Mixtape by Hanumankind
- Released: July 25th, 2025
- Genre: Hip hop
- Length: 39:57
- Labels: Capitol; Def Jam India; Universal;
- Producers: Hisab, Kalmi, Parimal Shais

= Monsoon Season =

Monsoon Season is the debut mixtape from Hanumankind. The mixtape was released on July 25, 2025, via Capitol Records, Def Jam Recordings, and Universal Music Group. The project features collaborations with artists such as A$AP Rocky, Denzel Curry, Maxo Kream, Roisee, and Rudy Mukta.

==Background and recording==
There were no mentions of the mixtape until July 11, 2025, apart from a teasing while performing "Holiday" at A Colors Show, when Hanumankind posted the official music video for "Villainous Freestyle". In the music video, he announced the mixtape title, revealed the track list, and confirmed the release date.

"Big Dawgs" was the first lead single from the mixtape, produced by Kalmi. Released on July 9, 2024, by Universal Music India, the track gained international acclaim, debuting at number 57 on the US Billboard Hot 100. The music video, directed by Bijoy Shetty, was filmed inside a traditional "well of death" carnival attraction in Ponnani, Kerala. The single amassed over 400 million streams on Spotify. Its success led to Hanumankind being featured on the cover of Spotify's Global Hip Hop Playlist and signing with Capitol Records.

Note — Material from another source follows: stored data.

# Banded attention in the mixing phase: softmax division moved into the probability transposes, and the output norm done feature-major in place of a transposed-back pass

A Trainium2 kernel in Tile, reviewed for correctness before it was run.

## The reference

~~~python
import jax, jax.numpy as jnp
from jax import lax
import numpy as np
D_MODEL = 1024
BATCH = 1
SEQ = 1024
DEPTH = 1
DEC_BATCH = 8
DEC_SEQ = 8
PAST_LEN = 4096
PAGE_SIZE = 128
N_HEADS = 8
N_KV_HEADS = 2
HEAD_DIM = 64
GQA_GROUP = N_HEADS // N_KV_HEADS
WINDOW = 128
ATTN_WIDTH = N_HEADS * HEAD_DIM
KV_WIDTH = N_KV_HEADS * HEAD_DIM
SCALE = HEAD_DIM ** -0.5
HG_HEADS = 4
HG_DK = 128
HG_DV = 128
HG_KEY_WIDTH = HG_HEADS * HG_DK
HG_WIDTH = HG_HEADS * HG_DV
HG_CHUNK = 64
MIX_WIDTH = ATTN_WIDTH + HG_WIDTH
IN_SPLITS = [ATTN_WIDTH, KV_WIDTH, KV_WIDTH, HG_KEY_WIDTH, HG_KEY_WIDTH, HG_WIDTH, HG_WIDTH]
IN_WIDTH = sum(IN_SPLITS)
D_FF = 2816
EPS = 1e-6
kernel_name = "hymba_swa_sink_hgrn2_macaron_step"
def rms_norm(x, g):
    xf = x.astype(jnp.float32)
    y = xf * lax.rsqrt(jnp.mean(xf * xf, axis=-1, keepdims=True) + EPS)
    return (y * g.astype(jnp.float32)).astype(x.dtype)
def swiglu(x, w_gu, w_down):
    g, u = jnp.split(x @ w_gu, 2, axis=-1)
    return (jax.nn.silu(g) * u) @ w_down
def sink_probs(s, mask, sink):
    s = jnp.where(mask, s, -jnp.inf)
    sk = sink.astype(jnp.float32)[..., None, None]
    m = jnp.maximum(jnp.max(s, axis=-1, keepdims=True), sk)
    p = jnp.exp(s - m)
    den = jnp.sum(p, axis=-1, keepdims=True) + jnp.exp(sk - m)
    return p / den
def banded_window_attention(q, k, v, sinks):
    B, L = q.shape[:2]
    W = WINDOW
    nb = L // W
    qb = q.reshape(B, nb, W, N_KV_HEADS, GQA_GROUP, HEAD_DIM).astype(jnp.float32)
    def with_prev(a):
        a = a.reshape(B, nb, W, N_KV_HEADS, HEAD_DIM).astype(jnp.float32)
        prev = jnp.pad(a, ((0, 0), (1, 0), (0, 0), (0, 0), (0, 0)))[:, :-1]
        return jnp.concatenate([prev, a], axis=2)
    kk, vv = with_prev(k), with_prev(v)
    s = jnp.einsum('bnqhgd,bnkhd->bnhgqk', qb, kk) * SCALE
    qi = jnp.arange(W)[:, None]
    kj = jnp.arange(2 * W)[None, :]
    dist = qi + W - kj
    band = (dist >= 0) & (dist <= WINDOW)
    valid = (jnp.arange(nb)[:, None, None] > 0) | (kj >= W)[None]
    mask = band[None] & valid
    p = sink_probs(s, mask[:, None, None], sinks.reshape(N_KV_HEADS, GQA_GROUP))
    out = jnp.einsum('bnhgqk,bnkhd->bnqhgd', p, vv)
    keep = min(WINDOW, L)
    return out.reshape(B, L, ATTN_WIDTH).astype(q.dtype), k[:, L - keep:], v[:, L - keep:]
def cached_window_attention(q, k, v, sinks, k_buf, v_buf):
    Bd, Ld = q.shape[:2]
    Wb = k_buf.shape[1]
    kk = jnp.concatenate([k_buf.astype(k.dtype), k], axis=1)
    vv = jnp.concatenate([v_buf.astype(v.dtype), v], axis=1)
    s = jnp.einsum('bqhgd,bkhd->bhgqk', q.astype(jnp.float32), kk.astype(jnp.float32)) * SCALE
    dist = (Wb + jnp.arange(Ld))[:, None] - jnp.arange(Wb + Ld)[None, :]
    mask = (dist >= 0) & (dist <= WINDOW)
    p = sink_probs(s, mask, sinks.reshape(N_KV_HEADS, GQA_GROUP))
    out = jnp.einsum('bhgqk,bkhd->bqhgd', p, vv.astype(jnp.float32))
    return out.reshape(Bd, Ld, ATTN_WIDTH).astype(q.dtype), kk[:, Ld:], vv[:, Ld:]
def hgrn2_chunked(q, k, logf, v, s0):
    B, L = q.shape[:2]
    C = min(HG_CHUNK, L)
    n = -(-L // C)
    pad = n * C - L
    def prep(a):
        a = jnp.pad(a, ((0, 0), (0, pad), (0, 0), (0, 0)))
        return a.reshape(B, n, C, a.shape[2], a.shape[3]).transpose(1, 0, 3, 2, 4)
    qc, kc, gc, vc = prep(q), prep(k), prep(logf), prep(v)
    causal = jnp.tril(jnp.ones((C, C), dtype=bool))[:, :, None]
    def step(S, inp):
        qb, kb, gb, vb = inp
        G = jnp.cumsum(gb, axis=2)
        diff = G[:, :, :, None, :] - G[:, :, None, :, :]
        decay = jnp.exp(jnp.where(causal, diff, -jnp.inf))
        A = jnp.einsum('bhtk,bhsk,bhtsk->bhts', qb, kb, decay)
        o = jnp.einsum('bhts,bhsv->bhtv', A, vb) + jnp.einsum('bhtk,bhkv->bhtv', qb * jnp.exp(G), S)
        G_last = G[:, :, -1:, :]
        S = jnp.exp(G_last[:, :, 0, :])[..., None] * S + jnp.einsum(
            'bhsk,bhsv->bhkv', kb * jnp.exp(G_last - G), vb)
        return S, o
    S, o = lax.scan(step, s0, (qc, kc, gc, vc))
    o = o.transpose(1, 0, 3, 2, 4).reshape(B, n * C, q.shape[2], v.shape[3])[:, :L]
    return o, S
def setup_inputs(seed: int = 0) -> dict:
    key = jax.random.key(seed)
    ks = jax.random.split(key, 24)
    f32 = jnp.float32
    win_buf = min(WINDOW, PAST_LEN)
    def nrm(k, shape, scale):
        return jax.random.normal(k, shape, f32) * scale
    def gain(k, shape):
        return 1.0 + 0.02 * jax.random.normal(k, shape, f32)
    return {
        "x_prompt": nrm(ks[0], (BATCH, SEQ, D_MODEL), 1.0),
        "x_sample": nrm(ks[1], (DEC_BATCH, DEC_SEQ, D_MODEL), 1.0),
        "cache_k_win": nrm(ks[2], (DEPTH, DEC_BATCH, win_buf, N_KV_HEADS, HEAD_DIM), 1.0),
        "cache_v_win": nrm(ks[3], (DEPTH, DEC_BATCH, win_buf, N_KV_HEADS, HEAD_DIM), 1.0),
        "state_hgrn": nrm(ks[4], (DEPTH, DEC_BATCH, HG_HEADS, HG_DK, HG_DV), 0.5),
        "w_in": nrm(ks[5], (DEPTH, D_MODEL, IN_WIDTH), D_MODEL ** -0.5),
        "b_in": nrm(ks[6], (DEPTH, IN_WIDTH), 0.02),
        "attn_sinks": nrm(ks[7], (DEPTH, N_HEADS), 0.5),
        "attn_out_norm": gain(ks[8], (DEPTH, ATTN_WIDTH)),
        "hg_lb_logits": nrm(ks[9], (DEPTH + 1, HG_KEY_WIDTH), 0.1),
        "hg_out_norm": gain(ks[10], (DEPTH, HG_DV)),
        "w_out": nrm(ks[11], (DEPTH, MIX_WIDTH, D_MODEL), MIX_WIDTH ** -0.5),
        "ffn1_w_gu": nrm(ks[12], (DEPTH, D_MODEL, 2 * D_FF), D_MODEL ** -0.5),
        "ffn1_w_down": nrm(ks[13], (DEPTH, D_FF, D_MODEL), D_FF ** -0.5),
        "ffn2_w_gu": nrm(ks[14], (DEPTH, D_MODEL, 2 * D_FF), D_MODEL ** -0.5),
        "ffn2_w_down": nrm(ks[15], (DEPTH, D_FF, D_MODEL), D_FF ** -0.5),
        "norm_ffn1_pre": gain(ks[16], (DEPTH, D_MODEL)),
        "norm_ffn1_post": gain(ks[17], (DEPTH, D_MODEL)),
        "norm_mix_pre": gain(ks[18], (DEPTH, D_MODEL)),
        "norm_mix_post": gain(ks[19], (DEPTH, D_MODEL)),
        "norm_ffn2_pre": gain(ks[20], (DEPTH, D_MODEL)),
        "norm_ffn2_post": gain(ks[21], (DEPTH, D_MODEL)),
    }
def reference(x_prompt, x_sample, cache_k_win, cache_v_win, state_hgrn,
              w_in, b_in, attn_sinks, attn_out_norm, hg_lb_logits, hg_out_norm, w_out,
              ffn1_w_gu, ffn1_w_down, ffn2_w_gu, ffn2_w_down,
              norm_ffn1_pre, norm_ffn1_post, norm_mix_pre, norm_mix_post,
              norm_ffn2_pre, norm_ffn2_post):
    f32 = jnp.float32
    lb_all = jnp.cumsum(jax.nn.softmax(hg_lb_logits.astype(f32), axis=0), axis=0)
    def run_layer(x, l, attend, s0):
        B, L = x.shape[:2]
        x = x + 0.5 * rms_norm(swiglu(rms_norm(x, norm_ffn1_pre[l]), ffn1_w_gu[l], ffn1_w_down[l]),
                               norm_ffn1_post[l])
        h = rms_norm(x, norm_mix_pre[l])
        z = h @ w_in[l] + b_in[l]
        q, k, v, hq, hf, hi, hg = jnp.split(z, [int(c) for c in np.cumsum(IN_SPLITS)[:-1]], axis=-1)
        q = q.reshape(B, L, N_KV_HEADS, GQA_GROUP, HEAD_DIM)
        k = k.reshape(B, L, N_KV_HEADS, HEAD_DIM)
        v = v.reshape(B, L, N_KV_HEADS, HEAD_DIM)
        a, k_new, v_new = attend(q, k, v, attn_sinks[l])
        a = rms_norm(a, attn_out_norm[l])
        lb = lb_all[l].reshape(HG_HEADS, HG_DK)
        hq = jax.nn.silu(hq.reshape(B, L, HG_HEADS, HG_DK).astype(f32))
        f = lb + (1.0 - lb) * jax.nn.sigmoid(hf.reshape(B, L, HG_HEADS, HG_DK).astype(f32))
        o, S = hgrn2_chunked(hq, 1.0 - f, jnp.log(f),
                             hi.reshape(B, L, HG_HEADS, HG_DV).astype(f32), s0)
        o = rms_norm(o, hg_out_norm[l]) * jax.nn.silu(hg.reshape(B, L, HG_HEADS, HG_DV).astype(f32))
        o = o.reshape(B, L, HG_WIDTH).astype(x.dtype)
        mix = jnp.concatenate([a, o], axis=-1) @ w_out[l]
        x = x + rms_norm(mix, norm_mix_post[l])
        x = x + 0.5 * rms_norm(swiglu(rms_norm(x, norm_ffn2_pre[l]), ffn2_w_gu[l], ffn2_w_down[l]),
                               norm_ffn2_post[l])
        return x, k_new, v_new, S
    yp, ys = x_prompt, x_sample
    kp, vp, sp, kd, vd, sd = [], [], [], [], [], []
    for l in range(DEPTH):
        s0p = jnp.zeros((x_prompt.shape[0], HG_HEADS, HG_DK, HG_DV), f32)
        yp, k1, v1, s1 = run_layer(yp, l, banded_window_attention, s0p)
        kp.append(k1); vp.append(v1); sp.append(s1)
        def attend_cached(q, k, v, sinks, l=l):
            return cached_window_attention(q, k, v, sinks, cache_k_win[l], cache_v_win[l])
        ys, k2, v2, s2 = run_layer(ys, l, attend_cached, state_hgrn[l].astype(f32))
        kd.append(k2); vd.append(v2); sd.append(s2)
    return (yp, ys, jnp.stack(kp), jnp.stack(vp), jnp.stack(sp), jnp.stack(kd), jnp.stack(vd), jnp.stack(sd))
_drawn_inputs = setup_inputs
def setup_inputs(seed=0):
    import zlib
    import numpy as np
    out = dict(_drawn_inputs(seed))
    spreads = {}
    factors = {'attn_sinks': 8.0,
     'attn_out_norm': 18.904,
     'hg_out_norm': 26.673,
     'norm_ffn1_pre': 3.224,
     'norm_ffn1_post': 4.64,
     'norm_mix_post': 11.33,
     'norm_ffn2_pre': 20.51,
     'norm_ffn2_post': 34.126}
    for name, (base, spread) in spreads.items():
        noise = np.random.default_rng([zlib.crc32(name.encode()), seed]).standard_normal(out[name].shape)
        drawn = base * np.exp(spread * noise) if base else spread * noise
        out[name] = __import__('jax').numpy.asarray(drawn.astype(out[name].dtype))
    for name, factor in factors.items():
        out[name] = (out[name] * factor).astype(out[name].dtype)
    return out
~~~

A remix featuring American rapper A$AP Rocky was released on December 5, 2024. The track was first previewed when the two performed it together at Rolling Loud Thailand. The remix featured new verses from Hanumankind, as well as a slowed-down part midway through the song, which was originally heard at the end of the original one.

Released in March 2025, "Run It Up", the second lead single, reunited Hanumankind with producer Kalmi and director Bijoy Shetty. Drawing on traditional chenda drums of Kerala, its music video showcases martial art forms such as Kalaripayattu, Mardani khel, Gatka, Thang Ta, and Theyyam.

Hanumankind premiered a new track titled “Holiday” on the live performance platform A Colors Show, delivering a captivating rendition that blends contemplative lyricism with commanding presence. The track produced by Parimal Shais and Kalmi further elevated his international profile, leading to an appearance at Netflix’s Tudum live event, and was celebrated in the press as a “bold and commanding” display of his artistic range.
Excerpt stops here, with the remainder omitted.